*Stored data:*

══════════════════════════════

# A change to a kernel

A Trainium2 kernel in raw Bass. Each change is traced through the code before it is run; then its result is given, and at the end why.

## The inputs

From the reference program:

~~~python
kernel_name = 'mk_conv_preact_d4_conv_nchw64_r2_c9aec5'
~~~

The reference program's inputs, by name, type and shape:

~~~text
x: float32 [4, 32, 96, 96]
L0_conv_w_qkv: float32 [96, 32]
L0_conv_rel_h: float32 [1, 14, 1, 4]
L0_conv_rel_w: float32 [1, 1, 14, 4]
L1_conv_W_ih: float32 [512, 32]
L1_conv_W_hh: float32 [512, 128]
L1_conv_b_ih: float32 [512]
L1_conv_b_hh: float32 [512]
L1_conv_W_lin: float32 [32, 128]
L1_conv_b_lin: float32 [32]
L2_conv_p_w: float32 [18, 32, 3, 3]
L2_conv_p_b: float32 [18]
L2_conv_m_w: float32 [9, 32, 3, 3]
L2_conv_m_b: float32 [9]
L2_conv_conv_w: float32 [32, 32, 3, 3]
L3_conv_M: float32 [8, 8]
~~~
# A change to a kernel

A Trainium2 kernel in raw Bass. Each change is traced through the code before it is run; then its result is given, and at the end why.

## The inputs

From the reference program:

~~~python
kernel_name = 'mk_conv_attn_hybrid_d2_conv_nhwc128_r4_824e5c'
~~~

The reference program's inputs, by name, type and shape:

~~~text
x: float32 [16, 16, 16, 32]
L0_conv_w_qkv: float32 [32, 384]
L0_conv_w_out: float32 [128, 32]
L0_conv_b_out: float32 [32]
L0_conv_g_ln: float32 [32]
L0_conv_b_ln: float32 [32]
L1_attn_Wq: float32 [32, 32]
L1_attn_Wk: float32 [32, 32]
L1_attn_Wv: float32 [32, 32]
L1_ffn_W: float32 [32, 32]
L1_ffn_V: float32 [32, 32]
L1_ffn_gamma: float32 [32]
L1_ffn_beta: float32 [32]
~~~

══════════════════════════════

*Exercise requirements:* Could you write out, exactly as they stand, only the lines above that begin at the line with "L1_conv_W_lin: float32 [32, 128]" and stop after the line with "L0_conv_b_ln: float32 [32]"?

*Response to the task:*
L1_conv_W_lin: float32 [32, 128]
L1_conv_b_lin: float32 [32]
L2_conv_p_w: float32 [18, 32, 3, 3]
L2_conv_p_b: float32 [18]
L2_conv_m_w: float32 [9, 32, 3, 3]
L2_conv_m_b: float32 [9]
L2_conv_conv_w: float32 [32, 32, 3, 3]
L3_conv_M: float32 [8, 8]
~~~
# A change to a kernel

A Trainium2 kernel in raw Bass. Each change is traced through the code before it is run; then its result is given, and at the end why.

## The inputs

From the reference program:

~~~python
kernel_name = 'mk_conv_attn_hybrid_d2_conv_nhwc128_r4_824e5c'
~~~

The reference program's inputs, by name, type and shape:

~~~text
x: float32 [16, 16, 16, 32]
L0_conv_w_qkv: float32 [32, 384]
L0_conv_w_out: float32 [128, 32]
L0_conv_b_out: float32 [32]
L0_conv_g_ln: float32 [32]
L0_conv_b_ln: float32 [32]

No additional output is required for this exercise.